# What to do
The lines to copy are those holding the string "would" in the entries below.

═══ Records shown ═══

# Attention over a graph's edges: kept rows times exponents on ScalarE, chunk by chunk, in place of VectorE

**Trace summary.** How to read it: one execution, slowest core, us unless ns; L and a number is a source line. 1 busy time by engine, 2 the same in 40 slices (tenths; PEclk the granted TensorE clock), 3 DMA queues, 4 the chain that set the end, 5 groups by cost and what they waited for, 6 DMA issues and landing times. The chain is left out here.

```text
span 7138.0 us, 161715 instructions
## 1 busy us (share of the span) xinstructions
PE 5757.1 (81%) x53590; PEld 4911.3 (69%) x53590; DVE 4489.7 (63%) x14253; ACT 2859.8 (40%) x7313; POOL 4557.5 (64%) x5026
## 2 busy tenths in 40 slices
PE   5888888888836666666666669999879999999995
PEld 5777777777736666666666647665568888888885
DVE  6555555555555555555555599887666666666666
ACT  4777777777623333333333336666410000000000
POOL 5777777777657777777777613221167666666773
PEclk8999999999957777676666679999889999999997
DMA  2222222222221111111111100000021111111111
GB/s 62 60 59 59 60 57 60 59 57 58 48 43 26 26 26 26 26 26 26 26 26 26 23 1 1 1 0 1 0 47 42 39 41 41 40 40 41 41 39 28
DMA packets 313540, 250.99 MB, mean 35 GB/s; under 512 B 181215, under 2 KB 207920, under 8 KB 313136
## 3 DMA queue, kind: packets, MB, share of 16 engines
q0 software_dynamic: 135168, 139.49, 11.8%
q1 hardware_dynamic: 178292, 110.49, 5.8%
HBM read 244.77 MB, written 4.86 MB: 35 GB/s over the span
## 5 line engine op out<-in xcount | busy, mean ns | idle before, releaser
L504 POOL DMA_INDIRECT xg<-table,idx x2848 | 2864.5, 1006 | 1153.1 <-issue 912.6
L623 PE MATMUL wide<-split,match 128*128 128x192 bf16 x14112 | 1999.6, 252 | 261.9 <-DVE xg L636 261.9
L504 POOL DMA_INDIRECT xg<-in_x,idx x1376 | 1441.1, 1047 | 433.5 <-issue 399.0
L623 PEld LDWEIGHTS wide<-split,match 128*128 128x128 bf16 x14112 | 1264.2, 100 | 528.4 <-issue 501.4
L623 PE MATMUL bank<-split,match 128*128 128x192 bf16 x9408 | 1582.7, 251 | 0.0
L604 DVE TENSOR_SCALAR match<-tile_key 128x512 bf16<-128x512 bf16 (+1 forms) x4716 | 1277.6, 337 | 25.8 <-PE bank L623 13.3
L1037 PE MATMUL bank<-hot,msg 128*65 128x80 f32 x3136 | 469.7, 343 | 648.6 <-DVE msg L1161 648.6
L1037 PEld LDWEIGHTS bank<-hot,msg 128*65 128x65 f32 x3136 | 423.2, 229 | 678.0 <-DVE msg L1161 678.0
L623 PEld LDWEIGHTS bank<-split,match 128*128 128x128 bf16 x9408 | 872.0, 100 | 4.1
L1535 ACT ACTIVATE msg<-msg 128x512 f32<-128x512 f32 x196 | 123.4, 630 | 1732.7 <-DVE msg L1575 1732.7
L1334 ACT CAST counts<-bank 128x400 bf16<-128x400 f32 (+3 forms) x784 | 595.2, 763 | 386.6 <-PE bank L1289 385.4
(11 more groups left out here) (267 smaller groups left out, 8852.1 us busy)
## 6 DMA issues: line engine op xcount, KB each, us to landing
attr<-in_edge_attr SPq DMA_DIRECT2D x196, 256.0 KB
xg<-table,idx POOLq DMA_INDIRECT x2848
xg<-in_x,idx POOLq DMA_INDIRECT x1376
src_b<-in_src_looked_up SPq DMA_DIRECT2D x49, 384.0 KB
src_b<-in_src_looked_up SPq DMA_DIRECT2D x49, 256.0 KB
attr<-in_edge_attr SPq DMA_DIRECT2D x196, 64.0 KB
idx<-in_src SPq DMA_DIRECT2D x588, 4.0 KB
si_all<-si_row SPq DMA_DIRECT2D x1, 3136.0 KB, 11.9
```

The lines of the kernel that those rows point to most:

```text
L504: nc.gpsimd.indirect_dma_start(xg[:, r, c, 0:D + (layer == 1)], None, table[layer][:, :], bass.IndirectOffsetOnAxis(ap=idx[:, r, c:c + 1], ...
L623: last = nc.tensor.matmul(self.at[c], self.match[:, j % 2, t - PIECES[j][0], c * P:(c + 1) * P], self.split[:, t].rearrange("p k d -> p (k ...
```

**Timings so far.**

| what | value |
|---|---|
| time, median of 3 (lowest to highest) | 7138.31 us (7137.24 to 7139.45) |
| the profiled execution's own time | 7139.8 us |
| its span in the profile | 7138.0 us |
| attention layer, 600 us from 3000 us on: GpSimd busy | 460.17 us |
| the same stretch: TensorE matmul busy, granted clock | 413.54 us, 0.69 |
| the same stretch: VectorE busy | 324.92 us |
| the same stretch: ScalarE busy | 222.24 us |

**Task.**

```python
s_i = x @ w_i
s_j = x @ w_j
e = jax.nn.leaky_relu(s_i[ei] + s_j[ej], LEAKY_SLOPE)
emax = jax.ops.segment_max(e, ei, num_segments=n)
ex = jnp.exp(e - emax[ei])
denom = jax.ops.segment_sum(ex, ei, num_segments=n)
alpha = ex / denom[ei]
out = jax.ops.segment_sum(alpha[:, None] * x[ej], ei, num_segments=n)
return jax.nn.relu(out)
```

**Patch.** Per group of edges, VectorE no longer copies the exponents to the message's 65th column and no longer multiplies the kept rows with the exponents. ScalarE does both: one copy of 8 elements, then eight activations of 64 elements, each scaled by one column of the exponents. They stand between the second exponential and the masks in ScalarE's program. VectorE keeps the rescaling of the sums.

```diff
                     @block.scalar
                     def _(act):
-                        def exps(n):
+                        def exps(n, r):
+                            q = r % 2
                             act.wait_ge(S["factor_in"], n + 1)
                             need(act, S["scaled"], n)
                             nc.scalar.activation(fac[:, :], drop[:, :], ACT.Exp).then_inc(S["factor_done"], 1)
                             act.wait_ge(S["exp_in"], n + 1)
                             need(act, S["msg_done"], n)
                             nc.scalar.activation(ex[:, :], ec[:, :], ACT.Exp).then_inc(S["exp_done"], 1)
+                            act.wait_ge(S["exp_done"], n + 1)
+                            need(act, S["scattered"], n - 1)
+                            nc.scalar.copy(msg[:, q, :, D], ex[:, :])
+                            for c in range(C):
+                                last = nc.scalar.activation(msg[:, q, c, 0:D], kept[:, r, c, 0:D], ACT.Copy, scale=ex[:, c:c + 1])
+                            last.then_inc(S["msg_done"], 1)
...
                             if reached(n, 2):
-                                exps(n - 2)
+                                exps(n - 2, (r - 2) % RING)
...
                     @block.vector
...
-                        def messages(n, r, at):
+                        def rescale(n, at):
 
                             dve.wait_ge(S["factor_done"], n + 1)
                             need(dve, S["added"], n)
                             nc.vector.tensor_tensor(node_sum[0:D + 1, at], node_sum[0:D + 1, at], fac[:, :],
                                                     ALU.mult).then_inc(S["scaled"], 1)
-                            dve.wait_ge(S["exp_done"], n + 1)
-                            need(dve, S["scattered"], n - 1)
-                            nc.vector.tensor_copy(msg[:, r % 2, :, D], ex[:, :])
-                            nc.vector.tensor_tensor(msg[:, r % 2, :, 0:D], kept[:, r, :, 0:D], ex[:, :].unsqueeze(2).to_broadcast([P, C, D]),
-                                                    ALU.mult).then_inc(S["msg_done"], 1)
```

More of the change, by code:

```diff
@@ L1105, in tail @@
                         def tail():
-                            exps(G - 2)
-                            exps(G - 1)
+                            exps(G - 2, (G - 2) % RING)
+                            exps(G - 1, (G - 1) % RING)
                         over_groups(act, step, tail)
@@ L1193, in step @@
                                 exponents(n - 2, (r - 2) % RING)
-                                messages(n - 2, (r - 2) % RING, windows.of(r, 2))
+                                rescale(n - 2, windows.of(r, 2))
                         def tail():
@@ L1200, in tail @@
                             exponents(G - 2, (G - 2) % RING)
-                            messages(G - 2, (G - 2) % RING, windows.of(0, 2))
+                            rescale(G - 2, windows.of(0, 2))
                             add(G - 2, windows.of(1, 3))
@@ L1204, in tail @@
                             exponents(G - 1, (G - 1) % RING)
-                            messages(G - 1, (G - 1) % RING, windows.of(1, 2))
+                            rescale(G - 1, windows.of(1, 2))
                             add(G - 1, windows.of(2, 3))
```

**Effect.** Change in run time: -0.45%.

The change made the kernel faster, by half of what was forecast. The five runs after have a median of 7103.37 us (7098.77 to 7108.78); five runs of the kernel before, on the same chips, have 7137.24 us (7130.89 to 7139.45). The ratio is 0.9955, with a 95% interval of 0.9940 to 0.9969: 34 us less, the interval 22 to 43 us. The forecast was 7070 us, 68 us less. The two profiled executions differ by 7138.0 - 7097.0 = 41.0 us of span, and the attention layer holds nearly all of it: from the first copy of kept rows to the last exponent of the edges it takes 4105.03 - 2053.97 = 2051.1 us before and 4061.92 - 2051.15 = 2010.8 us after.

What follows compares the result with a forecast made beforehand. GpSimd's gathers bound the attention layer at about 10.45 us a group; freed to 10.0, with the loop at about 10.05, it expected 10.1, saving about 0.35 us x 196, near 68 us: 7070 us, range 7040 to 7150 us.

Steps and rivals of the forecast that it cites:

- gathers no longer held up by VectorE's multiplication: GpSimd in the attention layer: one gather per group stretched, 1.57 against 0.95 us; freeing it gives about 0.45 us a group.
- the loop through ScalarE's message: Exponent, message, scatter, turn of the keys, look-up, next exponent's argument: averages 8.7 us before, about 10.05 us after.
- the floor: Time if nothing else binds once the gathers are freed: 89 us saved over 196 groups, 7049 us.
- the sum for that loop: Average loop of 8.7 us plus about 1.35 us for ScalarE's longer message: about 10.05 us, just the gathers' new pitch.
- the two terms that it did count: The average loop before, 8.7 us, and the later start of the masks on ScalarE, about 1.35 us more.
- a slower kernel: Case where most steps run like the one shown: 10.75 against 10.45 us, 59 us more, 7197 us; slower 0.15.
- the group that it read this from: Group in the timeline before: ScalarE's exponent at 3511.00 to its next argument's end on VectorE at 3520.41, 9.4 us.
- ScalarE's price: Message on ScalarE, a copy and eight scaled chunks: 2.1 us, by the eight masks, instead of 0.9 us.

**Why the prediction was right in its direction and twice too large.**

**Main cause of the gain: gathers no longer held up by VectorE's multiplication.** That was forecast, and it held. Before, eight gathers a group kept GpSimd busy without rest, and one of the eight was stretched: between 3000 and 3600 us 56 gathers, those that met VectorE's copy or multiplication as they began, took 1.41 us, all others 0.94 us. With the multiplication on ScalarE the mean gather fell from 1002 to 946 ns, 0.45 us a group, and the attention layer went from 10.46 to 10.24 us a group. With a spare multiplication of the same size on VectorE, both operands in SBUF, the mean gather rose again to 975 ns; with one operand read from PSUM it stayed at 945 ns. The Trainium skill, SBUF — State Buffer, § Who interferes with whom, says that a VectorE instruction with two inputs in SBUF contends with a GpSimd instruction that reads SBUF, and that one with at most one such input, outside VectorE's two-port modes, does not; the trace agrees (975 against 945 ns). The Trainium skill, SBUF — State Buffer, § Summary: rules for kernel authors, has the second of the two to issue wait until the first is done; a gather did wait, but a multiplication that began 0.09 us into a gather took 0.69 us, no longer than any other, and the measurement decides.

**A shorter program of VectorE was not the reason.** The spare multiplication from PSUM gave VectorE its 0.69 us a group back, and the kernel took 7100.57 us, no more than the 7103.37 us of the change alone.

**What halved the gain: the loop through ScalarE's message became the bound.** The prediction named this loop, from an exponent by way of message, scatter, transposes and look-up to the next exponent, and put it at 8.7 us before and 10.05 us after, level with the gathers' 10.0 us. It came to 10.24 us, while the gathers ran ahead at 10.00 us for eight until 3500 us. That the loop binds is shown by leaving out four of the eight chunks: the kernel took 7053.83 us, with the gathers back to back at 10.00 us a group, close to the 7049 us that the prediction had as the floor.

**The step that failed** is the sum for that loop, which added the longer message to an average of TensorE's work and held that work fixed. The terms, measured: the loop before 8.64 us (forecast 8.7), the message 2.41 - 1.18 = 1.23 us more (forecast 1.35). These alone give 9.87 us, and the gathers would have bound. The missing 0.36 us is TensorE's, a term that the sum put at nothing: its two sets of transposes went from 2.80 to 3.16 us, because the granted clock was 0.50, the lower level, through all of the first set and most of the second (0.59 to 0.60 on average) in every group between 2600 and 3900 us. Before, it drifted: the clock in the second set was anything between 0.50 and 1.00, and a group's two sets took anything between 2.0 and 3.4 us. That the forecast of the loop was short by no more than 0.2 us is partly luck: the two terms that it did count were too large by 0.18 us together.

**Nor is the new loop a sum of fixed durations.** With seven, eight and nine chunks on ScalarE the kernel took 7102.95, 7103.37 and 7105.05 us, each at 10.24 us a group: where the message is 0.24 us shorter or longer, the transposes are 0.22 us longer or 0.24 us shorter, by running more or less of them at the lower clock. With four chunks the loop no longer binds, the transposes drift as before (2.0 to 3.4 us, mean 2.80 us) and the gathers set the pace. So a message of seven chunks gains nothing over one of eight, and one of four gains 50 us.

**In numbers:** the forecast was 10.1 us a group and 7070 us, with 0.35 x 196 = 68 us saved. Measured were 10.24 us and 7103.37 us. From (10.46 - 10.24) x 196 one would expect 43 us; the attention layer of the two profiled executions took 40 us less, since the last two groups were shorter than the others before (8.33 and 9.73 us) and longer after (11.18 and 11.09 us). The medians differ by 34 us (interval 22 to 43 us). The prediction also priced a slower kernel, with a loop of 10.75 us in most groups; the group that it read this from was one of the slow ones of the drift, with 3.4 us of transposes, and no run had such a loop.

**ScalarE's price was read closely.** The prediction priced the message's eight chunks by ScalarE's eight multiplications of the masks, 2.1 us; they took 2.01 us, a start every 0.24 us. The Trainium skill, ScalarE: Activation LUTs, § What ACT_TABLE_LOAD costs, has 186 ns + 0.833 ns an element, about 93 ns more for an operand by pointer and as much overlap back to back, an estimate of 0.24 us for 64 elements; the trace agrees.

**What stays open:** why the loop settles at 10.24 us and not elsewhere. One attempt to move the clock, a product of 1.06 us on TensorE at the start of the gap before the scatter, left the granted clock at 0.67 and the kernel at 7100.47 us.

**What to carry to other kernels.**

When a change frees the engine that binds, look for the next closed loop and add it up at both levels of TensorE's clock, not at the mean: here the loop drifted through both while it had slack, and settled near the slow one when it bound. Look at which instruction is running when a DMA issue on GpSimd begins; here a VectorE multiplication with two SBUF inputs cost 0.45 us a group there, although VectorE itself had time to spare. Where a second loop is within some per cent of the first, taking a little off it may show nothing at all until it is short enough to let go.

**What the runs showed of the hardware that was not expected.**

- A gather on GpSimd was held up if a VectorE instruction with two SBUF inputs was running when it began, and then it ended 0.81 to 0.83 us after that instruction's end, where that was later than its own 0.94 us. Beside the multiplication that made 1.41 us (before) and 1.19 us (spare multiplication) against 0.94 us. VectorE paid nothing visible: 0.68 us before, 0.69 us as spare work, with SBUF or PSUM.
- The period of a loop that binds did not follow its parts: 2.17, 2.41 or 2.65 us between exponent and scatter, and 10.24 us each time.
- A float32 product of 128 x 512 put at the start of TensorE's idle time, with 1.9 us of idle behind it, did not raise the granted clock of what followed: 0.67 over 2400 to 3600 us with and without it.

═══

# Worked solution
**The step that failed** is the sum for that loop, which added the longer message to an average of TensorE's work and held that work fixed. The terms, measured: the loop before 8.64 us (forecast 8.7), the message 2.41 - 1.18 = 1.23 us more (forecast 1.35). These alone give 9.87 us, and the gathers would have bound. The missing 0.36 us is TensorE's, a term that the sum put at nothing: its two sets of transposes went from 2.80 to 3.16 us, because the granted clock was 0.50, the lower level, through all of the first set and most of the second (0.59 to 0.60 on average) in every group between 2600 and 3900 us. Before, it drifted: the clock in the second set was anything between 0.50 and 1.00, and a group's two sets took anything between 2.0 and 3.4 us. That the forecast of the loop was short by no more than 0.2 us is partly luck: the two terms that it did count were too large by 0.18 us together.
**In numbers:** the forecast was 10.1 us a group and 7070 us, with 0.35 x 196 = 68 us saved. Measured were 10.24 us and 7103.37 us. From (10.46 - 10.24) x 196 one would expect 43 us; the attention layer of the two profiled executions took 40 us less, since the last two groups were shorter than the others before (8.33 and 9.73 us) and longer after (11.18 and 11.09 us). The medians differ by 34 us (interval 22 to 43 us). The prediction also priced a slower kernel, with a loop of 10.75 us in most groups; the group that it read this from was one of the slow ones of the drift, with 3.4 us of transposes, and no run had such a loop.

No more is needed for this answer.